The Inter-Governmental Panel on Climate Change has concluded the finalization of a special report on the impact of a 1.5 degree Celsius global warming above preindustrial levels. Meeting in Incheon, South Korea (October 1-5), its three working groups of experts and government officials have huddled and jousted to strike a consensus on what will be necessary to restrict warming to 1.5 degrees Celsius when the globe is already up a degree. What will earth be like with this level of warmth and what will happen if we fail?

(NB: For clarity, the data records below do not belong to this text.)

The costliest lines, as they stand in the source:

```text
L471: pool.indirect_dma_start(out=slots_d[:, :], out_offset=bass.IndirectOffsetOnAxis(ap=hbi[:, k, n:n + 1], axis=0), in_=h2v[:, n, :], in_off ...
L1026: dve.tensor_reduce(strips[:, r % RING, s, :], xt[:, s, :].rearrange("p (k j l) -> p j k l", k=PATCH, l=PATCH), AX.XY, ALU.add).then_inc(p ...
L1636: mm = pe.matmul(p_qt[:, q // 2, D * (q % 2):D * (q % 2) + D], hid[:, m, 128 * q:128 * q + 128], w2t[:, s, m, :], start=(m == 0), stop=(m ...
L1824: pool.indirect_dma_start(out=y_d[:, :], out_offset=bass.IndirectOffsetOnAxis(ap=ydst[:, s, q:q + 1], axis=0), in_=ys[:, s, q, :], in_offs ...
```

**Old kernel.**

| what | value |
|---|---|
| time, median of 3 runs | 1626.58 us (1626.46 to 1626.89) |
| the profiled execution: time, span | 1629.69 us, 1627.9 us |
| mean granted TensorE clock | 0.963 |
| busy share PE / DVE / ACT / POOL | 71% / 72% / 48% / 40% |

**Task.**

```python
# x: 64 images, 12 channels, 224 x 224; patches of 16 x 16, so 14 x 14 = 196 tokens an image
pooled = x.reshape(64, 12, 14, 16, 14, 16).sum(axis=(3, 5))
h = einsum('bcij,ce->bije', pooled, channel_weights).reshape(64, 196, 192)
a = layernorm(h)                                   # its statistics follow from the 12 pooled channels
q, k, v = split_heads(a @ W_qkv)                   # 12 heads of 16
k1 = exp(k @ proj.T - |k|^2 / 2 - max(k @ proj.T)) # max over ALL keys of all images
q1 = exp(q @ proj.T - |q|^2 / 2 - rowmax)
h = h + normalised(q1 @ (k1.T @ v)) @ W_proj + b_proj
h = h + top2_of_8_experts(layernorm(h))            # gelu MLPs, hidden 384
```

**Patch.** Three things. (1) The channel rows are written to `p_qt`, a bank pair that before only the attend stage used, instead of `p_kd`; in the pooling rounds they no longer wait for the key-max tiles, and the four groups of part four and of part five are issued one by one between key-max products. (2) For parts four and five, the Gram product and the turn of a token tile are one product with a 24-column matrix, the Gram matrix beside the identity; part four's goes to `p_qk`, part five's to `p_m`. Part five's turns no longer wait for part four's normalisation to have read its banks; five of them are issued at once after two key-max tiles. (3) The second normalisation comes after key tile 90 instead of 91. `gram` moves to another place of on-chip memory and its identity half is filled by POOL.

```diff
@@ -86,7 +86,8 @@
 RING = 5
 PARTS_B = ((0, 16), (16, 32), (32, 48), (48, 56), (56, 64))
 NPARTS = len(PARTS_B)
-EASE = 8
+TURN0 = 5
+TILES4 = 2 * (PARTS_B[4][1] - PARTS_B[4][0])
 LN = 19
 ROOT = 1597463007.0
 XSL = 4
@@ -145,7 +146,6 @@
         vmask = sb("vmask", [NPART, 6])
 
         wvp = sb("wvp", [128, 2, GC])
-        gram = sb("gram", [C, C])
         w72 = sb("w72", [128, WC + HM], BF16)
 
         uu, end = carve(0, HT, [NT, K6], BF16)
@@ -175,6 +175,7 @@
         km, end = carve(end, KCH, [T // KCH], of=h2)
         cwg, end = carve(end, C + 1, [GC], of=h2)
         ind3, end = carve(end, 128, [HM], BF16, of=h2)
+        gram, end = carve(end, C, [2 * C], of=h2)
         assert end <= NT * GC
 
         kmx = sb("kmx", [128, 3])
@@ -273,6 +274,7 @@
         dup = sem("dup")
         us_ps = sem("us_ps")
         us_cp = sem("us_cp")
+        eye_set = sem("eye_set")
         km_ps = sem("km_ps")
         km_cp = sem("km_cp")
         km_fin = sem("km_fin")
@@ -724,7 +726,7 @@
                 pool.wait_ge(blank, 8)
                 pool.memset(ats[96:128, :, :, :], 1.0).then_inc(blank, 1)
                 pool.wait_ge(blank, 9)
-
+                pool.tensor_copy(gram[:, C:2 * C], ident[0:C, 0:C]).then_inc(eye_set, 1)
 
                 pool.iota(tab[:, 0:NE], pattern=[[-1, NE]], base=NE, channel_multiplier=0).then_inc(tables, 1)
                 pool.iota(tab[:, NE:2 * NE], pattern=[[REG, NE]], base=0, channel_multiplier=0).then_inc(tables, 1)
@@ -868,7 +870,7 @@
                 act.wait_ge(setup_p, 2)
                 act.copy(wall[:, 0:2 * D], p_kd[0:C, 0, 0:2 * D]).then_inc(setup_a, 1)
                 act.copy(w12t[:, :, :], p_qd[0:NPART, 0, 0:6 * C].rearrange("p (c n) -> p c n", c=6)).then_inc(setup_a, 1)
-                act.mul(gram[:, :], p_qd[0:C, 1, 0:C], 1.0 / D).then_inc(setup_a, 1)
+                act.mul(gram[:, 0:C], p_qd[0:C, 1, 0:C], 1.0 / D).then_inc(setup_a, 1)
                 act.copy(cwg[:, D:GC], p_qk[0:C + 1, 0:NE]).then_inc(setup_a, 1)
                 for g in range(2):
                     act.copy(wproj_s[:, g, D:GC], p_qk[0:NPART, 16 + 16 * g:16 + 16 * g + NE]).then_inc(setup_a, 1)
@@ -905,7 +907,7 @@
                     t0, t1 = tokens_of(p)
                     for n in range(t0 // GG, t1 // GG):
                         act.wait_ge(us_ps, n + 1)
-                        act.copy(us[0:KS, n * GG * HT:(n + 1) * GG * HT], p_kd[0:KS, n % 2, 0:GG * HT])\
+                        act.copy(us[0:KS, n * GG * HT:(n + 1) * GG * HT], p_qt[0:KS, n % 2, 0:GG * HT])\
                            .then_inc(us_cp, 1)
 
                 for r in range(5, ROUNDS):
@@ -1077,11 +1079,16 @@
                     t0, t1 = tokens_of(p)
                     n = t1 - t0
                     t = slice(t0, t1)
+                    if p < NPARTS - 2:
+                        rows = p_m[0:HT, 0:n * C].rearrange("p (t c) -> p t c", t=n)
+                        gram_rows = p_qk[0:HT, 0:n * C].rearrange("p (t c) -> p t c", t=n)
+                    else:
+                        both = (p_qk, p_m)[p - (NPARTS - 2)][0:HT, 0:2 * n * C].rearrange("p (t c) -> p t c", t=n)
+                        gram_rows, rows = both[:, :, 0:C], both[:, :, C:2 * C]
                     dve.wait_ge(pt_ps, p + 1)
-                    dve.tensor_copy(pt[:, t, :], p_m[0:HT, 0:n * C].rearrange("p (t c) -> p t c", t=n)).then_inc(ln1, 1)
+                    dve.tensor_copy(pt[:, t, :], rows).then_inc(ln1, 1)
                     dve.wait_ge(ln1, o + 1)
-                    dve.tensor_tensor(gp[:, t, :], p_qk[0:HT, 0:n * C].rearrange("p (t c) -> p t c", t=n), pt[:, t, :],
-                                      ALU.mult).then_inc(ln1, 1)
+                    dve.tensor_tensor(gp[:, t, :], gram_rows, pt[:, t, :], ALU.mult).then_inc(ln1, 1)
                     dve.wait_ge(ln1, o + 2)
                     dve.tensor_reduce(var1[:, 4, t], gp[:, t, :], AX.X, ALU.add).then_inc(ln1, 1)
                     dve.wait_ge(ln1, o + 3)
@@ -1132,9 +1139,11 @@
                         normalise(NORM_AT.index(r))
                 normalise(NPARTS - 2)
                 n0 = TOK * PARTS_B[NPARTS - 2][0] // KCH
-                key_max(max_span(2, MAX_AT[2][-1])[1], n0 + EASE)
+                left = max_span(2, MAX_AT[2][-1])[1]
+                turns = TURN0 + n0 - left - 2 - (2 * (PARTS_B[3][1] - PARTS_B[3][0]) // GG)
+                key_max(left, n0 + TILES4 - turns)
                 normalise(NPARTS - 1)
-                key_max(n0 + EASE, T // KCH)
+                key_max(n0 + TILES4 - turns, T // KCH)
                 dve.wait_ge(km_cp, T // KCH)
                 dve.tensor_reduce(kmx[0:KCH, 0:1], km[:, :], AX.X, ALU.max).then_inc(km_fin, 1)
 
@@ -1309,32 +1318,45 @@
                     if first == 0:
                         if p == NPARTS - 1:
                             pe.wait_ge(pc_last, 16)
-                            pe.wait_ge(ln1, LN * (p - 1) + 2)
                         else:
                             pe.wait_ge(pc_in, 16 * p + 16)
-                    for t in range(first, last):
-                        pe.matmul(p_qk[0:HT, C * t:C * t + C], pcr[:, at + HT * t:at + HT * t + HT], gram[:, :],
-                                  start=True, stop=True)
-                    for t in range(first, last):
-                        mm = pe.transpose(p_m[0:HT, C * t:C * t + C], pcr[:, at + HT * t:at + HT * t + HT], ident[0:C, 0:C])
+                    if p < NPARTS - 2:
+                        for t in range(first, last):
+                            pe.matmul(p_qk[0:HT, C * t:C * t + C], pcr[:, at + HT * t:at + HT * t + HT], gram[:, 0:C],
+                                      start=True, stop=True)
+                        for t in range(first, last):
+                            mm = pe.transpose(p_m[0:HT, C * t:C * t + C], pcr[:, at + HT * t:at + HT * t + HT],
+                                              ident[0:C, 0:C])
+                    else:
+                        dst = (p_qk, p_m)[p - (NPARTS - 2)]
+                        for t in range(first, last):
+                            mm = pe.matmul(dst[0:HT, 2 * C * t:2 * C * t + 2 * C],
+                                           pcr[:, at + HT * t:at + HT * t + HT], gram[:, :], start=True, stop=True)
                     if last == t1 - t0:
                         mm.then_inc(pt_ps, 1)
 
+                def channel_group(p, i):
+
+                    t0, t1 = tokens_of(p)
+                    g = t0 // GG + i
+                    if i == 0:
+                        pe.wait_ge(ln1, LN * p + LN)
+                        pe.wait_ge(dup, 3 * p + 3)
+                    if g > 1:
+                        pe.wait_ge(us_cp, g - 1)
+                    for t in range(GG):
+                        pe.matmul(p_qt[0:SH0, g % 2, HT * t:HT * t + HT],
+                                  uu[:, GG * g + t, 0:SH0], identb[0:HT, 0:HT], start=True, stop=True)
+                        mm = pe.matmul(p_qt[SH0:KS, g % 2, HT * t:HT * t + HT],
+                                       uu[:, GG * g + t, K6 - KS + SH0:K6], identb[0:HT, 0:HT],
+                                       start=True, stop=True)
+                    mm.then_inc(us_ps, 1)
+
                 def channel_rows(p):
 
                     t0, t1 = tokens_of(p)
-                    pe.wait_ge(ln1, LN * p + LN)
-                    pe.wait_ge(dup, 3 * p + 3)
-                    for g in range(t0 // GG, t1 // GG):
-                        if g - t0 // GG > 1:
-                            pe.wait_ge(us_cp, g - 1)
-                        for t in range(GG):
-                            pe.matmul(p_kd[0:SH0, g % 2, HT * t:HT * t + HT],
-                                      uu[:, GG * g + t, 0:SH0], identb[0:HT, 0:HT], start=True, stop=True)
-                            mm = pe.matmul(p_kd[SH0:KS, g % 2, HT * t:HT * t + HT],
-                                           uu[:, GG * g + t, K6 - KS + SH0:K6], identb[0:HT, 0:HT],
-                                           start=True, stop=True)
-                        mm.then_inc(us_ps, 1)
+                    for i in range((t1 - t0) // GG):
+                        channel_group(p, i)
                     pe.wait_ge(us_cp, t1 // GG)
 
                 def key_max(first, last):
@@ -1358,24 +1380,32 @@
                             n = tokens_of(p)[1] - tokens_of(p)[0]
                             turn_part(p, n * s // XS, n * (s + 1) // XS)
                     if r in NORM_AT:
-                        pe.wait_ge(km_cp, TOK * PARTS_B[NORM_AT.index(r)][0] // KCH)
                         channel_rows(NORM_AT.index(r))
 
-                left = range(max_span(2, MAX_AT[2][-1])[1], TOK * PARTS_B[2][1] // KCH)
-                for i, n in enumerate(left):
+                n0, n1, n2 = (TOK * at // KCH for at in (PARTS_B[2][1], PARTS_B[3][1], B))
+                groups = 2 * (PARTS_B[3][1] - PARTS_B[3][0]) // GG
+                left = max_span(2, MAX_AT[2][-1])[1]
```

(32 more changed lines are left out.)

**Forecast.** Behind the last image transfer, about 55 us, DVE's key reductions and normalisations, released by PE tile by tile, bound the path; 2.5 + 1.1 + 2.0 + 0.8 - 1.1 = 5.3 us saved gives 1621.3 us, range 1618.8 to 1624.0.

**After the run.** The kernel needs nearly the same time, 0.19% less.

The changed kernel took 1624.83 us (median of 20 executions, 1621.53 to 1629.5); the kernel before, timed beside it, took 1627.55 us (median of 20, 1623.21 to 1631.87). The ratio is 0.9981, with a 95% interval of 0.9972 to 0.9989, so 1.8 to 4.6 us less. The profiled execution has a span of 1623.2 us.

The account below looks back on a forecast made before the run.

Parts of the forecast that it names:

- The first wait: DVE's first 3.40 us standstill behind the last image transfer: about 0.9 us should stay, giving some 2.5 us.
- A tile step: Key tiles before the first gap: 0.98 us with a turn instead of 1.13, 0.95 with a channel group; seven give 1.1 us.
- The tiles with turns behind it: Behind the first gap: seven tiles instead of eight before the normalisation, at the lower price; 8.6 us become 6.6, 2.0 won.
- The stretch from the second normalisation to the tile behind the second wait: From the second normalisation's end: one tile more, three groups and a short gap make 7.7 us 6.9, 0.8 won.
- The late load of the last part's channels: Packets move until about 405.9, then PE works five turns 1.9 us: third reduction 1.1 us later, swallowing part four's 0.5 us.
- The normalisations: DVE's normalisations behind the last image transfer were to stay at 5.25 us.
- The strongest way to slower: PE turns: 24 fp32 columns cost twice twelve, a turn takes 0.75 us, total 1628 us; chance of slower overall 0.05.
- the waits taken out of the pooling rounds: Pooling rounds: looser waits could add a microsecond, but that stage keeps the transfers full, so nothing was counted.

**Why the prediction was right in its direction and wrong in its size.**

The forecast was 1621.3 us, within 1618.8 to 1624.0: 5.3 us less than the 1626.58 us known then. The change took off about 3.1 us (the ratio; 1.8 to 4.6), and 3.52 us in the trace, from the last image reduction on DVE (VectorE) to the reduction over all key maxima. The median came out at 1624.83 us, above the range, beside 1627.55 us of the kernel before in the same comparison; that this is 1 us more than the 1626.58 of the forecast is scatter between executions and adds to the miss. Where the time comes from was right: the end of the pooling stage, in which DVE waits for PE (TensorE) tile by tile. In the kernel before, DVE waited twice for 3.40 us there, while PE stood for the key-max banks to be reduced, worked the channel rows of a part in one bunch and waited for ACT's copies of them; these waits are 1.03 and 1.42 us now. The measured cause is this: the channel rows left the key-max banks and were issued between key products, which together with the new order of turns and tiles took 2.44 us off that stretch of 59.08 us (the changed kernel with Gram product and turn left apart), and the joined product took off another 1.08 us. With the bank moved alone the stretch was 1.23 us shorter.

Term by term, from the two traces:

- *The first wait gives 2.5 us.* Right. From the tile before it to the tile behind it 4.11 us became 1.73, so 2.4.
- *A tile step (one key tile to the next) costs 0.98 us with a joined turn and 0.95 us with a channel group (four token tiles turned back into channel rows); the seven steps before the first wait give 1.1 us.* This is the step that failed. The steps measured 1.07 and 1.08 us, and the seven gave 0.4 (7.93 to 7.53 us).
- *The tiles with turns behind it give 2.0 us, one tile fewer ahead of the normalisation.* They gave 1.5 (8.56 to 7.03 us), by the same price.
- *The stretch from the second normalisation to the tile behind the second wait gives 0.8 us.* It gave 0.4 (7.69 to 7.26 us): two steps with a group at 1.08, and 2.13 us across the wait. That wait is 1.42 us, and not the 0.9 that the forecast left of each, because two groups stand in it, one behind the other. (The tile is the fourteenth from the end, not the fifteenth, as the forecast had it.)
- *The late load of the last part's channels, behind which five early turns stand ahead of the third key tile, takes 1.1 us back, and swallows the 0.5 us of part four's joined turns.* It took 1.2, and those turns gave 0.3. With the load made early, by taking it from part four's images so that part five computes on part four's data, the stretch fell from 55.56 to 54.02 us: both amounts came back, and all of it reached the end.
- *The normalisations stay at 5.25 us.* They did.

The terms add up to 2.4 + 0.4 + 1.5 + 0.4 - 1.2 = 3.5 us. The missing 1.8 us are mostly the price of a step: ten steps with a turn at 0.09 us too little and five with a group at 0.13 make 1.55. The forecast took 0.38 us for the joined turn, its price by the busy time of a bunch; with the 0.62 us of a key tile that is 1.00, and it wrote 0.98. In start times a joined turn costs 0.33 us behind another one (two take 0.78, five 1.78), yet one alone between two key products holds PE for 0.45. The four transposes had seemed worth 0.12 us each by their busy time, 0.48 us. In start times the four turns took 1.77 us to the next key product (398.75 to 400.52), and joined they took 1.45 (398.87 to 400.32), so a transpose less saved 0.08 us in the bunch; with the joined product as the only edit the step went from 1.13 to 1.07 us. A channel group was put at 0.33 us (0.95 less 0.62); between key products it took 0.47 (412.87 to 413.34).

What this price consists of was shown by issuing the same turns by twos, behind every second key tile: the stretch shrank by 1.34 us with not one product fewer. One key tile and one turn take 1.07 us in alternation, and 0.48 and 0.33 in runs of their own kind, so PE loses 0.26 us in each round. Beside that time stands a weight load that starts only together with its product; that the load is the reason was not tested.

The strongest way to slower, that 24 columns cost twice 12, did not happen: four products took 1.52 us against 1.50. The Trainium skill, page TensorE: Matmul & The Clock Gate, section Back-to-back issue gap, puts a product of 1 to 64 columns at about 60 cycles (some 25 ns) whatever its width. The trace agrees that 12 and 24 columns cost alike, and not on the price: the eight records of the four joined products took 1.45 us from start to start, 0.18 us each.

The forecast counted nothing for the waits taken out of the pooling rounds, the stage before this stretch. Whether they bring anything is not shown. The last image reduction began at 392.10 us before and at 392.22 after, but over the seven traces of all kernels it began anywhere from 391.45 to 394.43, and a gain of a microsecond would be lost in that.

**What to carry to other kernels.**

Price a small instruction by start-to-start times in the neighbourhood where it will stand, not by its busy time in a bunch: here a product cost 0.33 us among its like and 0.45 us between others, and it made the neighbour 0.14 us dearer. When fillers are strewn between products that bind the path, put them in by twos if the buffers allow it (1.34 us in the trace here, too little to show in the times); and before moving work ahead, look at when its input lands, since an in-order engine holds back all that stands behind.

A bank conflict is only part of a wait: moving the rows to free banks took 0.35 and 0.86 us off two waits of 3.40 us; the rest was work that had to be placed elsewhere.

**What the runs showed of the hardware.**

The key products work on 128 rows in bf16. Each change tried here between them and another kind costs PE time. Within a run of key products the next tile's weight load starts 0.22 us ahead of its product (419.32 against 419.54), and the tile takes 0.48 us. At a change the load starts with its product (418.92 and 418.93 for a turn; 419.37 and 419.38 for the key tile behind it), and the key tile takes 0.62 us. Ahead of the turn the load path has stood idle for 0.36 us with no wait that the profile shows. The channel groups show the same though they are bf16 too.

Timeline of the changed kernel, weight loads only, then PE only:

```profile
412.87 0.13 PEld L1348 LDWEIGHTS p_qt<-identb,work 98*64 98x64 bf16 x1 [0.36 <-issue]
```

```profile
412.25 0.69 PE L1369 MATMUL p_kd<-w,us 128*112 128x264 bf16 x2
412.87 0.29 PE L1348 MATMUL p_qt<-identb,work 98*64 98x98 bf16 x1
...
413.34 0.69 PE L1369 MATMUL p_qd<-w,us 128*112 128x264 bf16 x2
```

Two earlier versions (January and June 2018) of the report were depressing to frightening. They were made available for about a month for comment by experts and interested parties. The real problem is a narrow window because human activity in the world emits 40 billion tons of CO2 per year — about 90 times the emission from volcanoes. At some point, there will be enough in the atmosphere where the 1.5 degree rise will be a foregone conclusion. While guesswork to some extent, it appears we have about 12 years before we exhaust the ‘carbon budget’; if we accept a 2C rise the date is 2045.
The tone may have been softened in the second report, but there is ‘substantial’ certainty the 2 degrees C target of the 2015 Paris Agreement, once considered safe, would be dangerous for humanity. As the agreement also required governments to pursue efforts to limit temperature rise to 1.5 degrees C, the remit to IPCC was to prepare a report comparing the consequences of the two alternatives as well as the feasibility and effort required to limit the rise to the lower figure. The final report released on Oct 8, 2018 reviews 30,000 publications.